Ehh you said it wasn't in the recommended listing, not required listing. I think it and Cyberpunk 2077 are the only two games that currently recommend high end GPU's for any meaningful ray tracing settings.

Don't know if its faster. Adobe programs benefit from CUDA and NVIDIA which is why I use them.

I do use a Mac. I have 7 systems in my workflow. Mac Mini, 16" Macbook Pro, Mac Studio, Mac Pro (2010 still going strong), 27" iMac, and 2 Windows PCs.

But After Effects on M1 is still experiencing issues so I use After Effects on Windows. For final production I use Final Cut Pro as even my M1 Mac mini beats out my 3080 using Premiere Pro.
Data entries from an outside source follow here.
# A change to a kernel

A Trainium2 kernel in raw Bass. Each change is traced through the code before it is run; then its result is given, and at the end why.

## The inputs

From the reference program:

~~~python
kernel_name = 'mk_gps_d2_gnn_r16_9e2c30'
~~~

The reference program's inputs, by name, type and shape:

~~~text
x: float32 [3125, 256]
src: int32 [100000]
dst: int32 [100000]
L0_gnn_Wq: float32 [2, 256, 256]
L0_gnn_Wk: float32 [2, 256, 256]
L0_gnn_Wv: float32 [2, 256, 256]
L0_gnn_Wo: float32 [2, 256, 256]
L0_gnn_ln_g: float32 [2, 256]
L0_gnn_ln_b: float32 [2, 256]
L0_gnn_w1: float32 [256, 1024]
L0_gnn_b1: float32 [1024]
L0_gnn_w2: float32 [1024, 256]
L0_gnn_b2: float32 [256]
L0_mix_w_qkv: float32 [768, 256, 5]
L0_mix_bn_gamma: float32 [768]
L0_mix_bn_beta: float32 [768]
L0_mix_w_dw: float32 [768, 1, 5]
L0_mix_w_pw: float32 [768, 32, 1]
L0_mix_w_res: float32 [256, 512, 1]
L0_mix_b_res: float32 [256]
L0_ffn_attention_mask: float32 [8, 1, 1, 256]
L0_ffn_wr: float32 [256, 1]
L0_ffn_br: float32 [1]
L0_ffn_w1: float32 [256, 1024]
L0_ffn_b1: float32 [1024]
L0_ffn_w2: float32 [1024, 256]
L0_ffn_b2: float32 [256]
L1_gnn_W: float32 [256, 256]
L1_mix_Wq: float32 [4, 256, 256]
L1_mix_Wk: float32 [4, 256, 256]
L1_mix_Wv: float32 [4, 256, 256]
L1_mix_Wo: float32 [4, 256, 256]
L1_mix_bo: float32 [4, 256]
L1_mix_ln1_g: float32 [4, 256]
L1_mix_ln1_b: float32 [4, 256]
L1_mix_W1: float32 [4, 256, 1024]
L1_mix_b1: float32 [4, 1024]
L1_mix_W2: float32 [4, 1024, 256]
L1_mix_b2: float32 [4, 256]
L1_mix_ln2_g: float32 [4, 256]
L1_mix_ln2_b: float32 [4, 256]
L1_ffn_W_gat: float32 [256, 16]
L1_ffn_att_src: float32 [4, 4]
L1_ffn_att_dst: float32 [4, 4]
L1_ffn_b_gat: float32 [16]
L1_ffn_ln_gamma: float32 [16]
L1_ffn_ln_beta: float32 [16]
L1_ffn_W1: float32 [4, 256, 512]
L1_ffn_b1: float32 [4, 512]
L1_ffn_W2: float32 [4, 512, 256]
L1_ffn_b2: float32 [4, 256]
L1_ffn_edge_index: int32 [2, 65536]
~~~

And a 2060 recommended for Dying Light. 2060 is not really a high end GPU.
 
Don't know if its faster. Adobe programs benefit from CUDA and NVIDIA which is why I use them.

I do use a Mac. I have 7 systems in my workflow. Mac Mini, 16" Macbook Pro, Mac Studio, Mac Pro (2010 still going strong), 27" iMac, and 2 Windows PCs.

But After Effects on M1 is still experiencing issues so I use After Effects on Windows. For final production I use Final Cut Pro as even my M1 Mac mini beats out my 3080 using Premiere Pro.
Ah. That is fair.
 
I think quality wise, quicksync is better. But it takes up CPU so I just use NVENC on my screen recordings and gameplay videos. And recording at 50 Mbps I don't notice a difference.
My co-workers do a bunch of Twitch streaming while gaming. It isn't my cup of tea (well that and my upload is garbage). I wonder if a M1 Mac would be a good Twitch streaming tool. Seems like it could let you get full frames on your main rig and send the video to the Mac for processing and upload for live broadcasts.
 
My co-workers do a bunch of Twitch streaming while gaming. It isn't my cup of tea (well that and my upload is garbage). I wonder if a M1 Mac would be a good Twitch streaming tool. Seems like it could let you get full frames on your main rig and send the video to the Mac for processing and upload for live broadcasts.
I do know a lot of people have two systems while streaming. One for the gameplay and one for what you state. I never tried it with Mac. I wonder what capture cards work with macs these days. As you have seen, I don't play high demanding games. Even when I do, I have no problem lowering the quality (I have done that a few times with my 1080). So I just have everything on one computer and I just record not stream. I also do lectures and tutorials on various topics so I still use OBS for that along with gameplay recordings.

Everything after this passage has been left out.